A indústria do mesmo

BERNARDO CARVALHO
COLUNISTA DA FOLHA

"The Corrections" (As Correções), novo romance do americano Jonathan Franzen, 42, é um sucesso. Foi assunto de destaque de várias publicações de prestígio, incluindo a revista "Time" e nada menos que três artigos no "The New York Times".
O livro logo despontou nas listas de best-sellers, onde se manteve heroicamente, mesmo depois dos atentados do World Trade Center, como representante da ficção literária de qualidade, entre títulos sobre armas biológicas, terrorismo e o Islã.
"The Corrections" foi anunciado pelos editores como um feito literário de proporções extraordinárias (e as 568 páginas estão aí para provar àqueles que desconfiam dos argumentos subjetivos), de modo que antes mesmo de ser publicado já tinha sido vendido para Hollywood, assim como os direitos de tradução para diversos países (no Brasil, deverá sair pela Companhia das Letras), revertendo ao autor, que havia passado dificuldades para escrevê-lo, mais de um milhão de dólares na conta.

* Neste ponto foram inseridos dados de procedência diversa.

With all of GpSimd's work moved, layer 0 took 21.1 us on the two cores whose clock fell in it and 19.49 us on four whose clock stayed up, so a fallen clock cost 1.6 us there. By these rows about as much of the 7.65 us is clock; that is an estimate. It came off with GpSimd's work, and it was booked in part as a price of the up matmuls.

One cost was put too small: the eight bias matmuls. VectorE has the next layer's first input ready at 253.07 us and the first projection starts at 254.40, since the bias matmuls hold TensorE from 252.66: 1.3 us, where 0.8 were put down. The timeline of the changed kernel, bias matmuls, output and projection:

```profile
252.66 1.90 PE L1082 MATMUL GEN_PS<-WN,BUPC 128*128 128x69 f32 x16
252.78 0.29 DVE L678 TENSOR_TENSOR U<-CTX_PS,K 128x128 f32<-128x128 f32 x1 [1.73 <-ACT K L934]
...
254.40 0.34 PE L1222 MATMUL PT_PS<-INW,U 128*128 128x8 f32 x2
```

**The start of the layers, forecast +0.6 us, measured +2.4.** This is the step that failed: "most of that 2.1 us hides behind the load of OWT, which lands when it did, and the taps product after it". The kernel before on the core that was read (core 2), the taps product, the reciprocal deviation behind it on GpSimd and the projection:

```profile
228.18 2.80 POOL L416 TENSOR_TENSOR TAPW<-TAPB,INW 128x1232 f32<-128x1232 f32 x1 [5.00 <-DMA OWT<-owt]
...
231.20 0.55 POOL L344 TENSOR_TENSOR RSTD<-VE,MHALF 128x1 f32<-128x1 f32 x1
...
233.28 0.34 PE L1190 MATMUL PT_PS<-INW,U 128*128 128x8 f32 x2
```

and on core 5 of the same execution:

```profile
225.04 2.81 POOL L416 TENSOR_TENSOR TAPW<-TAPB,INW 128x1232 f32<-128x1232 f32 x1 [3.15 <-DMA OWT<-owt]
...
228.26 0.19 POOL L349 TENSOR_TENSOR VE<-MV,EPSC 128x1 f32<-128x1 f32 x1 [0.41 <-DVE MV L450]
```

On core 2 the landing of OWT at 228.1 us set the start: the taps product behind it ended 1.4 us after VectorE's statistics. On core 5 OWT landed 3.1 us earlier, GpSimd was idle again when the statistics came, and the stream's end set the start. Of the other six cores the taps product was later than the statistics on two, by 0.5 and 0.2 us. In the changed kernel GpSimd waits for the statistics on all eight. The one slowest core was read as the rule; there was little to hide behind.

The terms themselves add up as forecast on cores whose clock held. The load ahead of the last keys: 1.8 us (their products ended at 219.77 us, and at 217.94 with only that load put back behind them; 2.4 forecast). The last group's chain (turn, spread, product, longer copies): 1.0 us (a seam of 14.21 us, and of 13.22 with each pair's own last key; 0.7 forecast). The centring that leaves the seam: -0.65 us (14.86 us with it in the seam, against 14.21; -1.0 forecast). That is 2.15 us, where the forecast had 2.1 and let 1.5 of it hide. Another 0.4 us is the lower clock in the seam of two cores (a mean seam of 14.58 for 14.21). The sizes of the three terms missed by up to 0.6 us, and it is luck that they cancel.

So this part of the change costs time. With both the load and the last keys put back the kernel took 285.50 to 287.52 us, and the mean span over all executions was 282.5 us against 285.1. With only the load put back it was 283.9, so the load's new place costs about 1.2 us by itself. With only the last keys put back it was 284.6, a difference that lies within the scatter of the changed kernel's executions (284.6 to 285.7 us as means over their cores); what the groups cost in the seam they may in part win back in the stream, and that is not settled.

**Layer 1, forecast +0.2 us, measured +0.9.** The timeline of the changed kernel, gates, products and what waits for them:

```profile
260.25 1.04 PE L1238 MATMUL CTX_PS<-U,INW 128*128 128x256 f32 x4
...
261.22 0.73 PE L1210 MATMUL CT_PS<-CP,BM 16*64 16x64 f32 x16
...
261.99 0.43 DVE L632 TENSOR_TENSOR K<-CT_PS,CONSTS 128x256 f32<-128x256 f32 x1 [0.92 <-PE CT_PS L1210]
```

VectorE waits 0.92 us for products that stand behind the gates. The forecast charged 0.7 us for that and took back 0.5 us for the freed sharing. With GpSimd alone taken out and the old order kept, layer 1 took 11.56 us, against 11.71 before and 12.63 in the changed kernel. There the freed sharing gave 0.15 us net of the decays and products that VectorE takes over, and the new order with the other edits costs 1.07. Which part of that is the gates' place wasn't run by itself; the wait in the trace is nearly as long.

O livro foi lançado com tanta fanfarra que entrou até para o panteão das indicações da apresentadora mais popular da TV americana, Oprah Winfrey. Algo que os editores teriam sem dúvida preferido evitar.

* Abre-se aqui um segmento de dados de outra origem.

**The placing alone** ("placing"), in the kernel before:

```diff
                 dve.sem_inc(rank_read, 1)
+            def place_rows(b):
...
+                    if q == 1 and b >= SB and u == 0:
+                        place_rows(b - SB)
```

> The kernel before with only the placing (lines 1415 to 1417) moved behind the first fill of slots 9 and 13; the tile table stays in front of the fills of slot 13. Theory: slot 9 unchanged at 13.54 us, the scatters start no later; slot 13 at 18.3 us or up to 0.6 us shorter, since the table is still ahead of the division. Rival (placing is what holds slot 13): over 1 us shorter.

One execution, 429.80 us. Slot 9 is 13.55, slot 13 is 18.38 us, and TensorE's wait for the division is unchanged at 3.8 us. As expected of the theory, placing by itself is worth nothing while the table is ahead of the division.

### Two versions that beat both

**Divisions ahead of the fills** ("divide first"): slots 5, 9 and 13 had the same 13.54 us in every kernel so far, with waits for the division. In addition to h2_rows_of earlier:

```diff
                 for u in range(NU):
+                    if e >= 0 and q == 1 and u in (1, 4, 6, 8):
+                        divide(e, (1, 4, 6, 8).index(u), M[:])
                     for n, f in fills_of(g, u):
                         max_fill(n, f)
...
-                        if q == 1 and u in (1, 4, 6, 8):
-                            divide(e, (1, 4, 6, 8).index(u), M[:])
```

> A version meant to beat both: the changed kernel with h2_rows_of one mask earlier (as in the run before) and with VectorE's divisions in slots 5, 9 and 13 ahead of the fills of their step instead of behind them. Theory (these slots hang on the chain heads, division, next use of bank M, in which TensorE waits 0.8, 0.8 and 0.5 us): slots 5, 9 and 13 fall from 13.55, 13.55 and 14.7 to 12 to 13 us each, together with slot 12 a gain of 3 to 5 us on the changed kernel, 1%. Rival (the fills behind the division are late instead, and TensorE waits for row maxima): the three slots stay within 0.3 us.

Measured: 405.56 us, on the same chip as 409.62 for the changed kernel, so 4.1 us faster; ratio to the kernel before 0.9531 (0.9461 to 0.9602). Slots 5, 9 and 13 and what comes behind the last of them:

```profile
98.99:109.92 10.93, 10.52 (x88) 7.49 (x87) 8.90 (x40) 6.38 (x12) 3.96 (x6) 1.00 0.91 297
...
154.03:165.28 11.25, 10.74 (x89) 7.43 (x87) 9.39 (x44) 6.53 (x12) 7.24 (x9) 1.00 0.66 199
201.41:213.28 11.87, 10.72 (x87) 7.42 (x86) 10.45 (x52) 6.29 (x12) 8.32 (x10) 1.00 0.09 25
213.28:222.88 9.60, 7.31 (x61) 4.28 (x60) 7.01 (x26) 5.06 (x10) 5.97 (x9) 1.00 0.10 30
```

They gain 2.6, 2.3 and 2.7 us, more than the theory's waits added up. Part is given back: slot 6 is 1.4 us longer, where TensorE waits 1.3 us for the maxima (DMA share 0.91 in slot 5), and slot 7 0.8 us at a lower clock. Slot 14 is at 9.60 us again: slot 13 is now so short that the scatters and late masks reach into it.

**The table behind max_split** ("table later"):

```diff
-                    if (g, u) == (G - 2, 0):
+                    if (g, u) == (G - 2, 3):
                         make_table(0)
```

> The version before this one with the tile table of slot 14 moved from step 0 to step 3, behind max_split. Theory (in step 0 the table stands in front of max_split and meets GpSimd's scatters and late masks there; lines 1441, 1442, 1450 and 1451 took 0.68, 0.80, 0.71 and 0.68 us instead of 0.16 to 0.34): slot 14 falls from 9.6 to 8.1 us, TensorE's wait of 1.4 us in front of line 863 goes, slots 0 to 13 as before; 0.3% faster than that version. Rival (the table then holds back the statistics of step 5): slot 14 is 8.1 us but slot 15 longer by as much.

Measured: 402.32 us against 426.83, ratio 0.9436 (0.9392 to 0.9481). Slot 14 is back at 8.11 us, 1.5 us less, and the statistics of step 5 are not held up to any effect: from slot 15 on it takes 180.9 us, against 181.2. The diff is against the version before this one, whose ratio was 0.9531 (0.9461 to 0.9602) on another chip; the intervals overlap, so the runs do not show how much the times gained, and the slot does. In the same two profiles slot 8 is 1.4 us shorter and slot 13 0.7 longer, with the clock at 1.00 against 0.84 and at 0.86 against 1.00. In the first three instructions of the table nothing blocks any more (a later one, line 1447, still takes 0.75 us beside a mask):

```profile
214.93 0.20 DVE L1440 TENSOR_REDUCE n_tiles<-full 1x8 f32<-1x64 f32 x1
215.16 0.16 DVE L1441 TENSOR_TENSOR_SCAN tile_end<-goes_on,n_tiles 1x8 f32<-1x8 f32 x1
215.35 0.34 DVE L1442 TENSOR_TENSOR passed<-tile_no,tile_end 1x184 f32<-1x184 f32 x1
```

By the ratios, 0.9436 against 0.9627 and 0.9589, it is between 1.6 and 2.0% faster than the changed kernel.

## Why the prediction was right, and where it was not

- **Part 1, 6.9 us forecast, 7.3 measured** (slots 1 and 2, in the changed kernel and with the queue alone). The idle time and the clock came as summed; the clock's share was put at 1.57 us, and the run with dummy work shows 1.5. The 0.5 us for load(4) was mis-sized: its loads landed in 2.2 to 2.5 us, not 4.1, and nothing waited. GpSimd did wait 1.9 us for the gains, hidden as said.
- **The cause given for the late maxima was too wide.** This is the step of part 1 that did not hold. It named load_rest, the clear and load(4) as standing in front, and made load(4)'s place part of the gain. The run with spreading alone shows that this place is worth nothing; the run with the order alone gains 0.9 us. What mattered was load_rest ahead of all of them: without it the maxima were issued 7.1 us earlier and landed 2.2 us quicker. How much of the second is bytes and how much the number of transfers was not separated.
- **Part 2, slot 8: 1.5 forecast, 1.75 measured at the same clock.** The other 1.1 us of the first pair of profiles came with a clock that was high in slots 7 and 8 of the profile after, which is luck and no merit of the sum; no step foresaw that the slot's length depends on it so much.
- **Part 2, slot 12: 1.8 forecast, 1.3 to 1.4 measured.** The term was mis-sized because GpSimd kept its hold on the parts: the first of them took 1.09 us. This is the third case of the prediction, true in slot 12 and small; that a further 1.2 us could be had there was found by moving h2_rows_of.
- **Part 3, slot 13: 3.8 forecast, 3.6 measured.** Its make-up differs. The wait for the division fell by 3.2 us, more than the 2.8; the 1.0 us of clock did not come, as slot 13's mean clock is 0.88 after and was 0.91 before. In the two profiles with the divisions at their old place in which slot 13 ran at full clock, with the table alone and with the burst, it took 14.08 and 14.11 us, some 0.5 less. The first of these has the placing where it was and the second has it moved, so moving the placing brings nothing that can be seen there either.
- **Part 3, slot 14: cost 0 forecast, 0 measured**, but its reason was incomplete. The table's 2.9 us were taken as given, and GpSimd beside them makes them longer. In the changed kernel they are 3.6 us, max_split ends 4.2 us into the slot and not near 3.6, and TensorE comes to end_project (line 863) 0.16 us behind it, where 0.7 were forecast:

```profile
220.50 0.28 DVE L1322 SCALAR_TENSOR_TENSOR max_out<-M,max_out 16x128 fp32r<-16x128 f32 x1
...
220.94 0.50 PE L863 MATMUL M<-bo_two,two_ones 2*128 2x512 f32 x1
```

Os dois romances anteriores de Franzen, embora tenham lhe garantido um lugar entre os escritores da nova geração mais elogiados pela crítica, não o tornaram conhecido do grande público. Incomodado, o autor publicou, em 1996, um manifesto-desabafo em que se propunha a escrever um romance que tornasse a alta cultura literária (William Gaddis, Thomas Pynchon, Don DeLillo etc.) acessível à massa de leitores atraídos pelo entretenimento. É esse, sem dúvida, um dos sentidos mais perturbadores do título do livro.
O mercado só tinha a aplaudir a iniciativa. Tanto que as penúrias que o autor diz ter passado, dedicando-se única e exclusivamente à realização do seu projeto literário, terminaram servindo para mistificá-lo.
Num perfil publicado no "The New York Times", por exemplo, Franzen diz ter escrito "The Corrections" trancado num pequeno apartamento à prova de som, com as cortinas fechadas, os ouvidos tapados e os olhos vendados: "Você tem que libertar a cabeça de todos os clichês." Era o que faltava. O marketing ainda não tinha explorado o mito do "escritor sério".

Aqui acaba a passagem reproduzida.